Tribune : Pour une souveraineté stratégique : la raison d’être… d’un débat
Il était important de lancer le débat sur la raison d’être, tant elle occupe le paysage corporate français avec un visage que nous seuls savons offrir au monde.
En résumé : face à l’urgence planétaire et à la quête de sens, la politique a sommé les entreprises de manifester leur adoration de l’écosystème et de mettre en conformité leur marché avec cette injonction. Et ces dernières se sont oubliées dans une pratique mimétique.

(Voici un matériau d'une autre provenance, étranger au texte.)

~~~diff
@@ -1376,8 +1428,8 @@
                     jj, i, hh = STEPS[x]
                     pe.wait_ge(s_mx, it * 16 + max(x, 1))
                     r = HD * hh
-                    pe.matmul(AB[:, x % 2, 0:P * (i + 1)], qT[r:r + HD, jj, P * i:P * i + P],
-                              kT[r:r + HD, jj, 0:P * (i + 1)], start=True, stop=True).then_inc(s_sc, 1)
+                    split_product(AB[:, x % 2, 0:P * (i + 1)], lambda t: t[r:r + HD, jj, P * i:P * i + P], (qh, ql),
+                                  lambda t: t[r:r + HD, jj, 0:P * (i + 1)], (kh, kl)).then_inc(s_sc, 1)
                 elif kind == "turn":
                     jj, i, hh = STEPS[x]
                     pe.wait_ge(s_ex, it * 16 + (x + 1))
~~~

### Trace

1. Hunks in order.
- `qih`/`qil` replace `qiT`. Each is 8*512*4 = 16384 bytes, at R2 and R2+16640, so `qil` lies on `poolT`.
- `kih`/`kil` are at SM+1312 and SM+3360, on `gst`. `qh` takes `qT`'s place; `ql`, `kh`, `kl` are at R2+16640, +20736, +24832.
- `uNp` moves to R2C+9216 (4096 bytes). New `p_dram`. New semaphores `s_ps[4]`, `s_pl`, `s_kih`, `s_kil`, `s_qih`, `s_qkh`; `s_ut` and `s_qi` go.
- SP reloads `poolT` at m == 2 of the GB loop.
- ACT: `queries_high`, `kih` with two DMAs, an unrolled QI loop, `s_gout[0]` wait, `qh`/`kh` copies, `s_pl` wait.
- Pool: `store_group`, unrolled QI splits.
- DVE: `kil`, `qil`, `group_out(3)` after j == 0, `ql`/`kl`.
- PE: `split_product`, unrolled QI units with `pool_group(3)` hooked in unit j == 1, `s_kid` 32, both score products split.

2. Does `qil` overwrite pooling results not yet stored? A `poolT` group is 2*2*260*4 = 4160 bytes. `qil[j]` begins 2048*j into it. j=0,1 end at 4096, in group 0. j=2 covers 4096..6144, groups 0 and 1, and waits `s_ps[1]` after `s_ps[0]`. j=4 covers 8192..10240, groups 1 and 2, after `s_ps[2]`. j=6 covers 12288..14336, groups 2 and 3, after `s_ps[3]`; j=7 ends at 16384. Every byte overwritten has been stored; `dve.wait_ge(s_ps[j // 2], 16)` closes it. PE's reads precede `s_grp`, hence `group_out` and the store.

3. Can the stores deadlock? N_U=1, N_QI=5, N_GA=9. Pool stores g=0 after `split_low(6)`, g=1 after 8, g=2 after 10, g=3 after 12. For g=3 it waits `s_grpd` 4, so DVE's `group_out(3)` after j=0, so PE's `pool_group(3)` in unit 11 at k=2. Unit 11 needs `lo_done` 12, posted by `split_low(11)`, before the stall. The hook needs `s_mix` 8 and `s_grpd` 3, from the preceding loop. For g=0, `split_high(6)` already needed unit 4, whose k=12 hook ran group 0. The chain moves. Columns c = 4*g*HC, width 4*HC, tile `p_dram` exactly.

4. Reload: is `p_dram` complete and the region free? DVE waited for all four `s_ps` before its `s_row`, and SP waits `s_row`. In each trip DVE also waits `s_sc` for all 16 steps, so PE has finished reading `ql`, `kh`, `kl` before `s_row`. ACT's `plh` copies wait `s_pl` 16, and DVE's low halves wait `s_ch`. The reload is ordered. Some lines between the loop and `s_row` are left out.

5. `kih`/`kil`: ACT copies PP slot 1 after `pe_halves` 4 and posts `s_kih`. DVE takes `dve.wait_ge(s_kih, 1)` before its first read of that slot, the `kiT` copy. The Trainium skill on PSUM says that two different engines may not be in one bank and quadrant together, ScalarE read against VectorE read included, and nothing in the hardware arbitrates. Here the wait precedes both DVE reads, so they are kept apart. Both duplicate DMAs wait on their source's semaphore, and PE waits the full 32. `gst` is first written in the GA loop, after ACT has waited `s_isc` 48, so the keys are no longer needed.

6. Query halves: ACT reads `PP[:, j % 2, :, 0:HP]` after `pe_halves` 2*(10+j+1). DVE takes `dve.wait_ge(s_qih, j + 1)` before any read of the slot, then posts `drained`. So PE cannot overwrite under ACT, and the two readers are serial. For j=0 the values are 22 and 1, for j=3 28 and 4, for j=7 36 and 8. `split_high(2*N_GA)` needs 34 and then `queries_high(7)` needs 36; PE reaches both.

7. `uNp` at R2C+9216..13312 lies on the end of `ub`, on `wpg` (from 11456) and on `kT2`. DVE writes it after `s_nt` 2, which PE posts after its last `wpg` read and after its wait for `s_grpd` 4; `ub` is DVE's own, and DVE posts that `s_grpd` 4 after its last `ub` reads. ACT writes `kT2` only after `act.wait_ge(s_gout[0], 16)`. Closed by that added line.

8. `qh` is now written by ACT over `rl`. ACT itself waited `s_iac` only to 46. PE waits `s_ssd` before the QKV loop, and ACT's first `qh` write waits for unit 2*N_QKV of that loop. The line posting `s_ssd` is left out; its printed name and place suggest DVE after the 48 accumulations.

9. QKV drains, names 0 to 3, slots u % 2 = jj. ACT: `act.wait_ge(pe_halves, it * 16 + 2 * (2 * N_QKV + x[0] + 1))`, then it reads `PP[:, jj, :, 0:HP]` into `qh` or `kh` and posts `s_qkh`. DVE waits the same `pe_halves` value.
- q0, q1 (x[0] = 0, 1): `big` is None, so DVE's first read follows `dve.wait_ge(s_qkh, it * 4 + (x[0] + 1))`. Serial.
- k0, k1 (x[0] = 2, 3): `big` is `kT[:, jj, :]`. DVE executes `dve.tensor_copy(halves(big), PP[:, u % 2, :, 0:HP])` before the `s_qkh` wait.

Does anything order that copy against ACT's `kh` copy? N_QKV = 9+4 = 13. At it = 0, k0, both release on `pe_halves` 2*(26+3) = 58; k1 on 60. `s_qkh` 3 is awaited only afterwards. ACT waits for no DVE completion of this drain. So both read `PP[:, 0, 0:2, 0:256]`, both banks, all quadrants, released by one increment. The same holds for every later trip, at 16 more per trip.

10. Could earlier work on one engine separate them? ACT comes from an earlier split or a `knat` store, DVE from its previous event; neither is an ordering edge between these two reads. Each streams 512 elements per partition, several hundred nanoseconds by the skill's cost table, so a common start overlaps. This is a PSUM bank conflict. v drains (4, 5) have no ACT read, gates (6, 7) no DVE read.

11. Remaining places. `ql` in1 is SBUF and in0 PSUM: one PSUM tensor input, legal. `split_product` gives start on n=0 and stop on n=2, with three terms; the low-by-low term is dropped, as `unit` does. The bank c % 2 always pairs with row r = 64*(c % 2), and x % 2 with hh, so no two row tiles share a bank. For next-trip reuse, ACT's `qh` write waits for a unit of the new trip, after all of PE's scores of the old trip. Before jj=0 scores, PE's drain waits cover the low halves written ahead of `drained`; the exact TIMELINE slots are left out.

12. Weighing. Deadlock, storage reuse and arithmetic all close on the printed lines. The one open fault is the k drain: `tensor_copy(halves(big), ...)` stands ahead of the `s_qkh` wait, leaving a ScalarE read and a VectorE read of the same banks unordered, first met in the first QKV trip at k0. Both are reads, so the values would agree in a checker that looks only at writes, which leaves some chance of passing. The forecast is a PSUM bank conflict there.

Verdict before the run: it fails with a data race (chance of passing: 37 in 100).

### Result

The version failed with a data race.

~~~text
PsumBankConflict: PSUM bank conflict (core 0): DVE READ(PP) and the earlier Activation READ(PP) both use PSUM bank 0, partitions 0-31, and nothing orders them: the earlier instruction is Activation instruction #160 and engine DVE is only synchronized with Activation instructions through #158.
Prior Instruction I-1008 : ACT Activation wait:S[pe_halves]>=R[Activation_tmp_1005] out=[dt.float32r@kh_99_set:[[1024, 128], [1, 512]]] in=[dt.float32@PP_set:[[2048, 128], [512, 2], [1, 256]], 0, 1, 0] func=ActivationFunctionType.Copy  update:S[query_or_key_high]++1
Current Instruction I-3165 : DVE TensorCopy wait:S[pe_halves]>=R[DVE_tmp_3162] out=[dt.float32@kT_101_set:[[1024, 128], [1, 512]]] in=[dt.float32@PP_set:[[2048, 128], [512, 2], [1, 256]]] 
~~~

Chacun « agit pour accélérer la transition vers une économie neutre en carbone », « concilie performance économique et impact positif sur les personnes et la planète », « donne les clés d’un monde numérique responsable », « veille à une mobilité respectueuse »… Pour obtenir un tel résultat : des mois de travail, des codir spécifiques, l’interne interrogé participatif oblige, le tout pour une divine révélation souvent banale.
Ce sont les conditions matérielles et sociales de l’existence qui ont déterminé la conscience d’une entreprise et lui ont donné sa raison d’agir.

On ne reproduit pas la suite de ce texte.